AWS · AIF-C01

AWS AI Practitioner (AIF-C01) Exam Guide 2026 — What's Actually on the Test

By Certsly Team~12 min read

Quick Facts

AIF-C01 has 65 scored questions, 90 minutes, passing score 700/1000, $100 exam cost. It is foundational tier (no prerequisites) and the cheapest AWS AI certification. Most candidates pass with 4 to 8 weeks of focused study.

The AWS Certified AI Practitioner (AIF-C01) launched in late 2024 and has quickly become the most-attempted AWS AI certification. If you are choosing between a generic “AI for business” course and a vendor cert, AIF-C01 wins on credibility because AWS validates the specific services you would actually use at work — Amazon Bedrock, SageMaker, Comprehend, Rekognition — instead of theoretical machine learning concepts.

This guide is built from 500 questions in Certsly's AIF-C01 bank, mapped to the official AWS exam blueprint. It covers what each domain actually tests, the trap-question patterns we see most often during writing, a domain-weighted 4-week study plan, and how to know you are ready before you book the exam.

Why AIF-C01 matters in 2026

Generative AI moved from research lab to production fast. Every mid-sized engineering team in 2026 has at least one project that touches a foundation model — document summarisation, semantic search, support-ticket triage, internal copilots, marketing copy generation.
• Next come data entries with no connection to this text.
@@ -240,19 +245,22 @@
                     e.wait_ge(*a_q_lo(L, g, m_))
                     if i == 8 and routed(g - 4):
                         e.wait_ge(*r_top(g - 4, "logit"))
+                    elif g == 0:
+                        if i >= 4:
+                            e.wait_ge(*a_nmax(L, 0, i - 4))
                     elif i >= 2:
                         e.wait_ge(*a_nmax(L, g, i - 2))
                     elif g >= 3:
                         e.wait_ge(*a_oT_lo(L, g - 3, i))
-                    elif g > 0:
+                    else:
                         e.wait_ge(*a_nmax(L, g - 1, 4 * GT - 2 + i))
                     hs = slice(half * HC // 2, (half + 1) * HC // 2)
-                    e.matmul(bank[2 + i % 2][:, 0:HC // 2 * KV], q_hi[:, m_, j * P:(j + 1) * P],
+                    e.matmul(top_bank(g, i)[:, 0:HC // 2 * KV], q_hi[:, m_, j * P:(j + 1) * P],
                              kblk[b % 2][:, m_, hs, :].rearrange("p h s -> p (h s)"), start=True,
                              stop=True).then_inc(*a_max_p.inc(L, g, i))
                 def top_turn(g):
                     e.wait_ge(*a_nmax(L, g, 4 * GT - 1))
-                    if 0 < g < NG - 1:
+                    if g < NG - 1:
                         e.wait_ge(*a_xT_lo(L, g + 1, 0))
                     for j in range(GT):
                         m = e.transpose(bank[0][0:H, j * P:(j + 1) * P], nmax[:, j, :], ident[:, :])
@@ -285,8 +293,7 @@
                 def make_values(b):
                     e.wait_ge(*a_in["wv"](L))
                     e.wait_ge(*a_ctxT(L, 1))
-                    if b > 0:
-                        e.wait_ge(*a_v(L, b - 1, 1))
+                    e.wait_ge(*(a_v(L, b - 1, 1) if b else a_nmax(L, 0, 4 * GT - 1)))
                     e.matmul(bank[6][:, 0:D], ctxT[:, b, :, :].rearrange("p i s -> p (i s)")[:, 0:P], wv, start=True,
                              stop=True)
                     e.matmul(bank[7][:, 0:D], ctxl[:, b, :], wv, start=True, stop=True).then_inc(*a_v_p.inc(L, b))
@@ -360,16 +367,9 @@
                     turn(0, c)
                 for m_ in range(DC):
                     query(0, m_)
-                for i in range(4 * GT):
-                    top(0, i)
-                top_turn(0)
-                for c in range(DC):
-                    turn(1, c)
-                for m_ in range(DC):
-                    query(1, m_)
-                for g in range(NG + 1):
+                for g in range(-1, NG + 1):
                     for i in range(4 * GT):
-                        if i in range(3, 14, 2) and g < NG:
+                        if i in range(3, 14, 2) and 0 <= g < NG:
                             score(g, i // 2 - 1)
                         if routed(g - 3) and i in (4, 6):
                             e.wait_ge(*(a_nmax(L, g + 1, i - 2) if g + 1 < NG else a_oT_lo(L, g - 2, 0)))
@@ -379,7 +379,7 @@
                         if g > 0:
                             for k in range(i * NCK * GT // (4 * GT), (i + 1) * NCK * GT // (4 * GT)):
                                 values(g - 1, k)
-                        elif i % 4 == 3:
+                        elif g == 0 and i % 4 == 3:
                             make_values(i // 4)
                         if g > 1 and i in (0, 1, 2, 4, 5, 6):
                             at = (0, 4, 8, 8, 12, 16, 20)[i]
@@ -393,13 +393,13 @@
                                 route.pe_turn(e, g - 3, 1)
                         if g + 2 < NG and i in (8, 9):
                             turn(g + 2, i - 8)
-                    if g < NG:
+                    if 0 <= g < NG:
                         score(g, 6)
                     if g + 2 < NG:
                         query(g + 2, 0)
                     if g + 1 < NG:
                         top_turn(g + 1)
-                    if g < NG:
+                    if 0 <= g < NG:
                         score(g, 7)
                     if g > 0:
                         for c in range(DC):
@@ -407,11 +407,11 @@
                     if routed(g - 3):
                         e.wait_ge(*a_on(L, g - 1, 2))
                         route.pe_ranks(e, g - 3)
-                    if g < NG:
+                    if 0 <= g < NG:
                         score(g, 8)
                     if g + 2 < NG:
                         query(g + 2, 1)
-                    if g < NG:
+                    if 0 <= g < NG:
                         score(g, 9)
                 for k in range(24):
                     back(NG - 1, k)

The teams that ship those projects know which AWS service does what, when to use Bedrock versus SageMaker, when to fine-tune versus just prompt better, and how to keep prompt injection from leaking customer data.

AIF-C01 is the credential that signals you understand that landscape at an operational level. It is not the deepest AWS AI certification (Machine Learning Specialty and Machine Learning Engineer Associate go further), but it is the most accessible: no prerequisites, $100 fee, and a syllabus that maps directly to the questions a junior or mid-level engineer faces when shipping AI features.

For hiring managers in 2026, AIF-C01 on a resume signals two things. First, the candidate has been deliberate about learning AWS AI services rather than picking up random ChatGPT tutorials. Second, they understand responsible-AI guardrails — a non-trivial concern when shipping LLM features to production. Both signals matter when the rest of the resume is light on AI experience.

What AIF-C01 actually tests

The exam has five domains. AWS publishes domain weights as a percentage of total scored questions:

#DomainWeight~Questions
1Fundamentals of AI and ML20%13
2Fundamentals of Generative AI24%16
3Applications of Foundation Models28%18
4Guidelines for Responsible AI14%9
5Security, Compliance, and Governance for AI Solutions14%9

The biggest chunk (28 percent) is foundation models — choosing the right model for a use case, customising them (prompt engineering, retrieval-augmented generation, fine-tuning), and evaluating outputs. Do not underweight Responsible AI either: it is only 14 percent but AWS phrases the questions like FAQs (“Which AWS service helps detect bias in training data?”) and they are easy points once you have memorised the service map.

Domain 1 — Fundamentals of AI and ML (20%)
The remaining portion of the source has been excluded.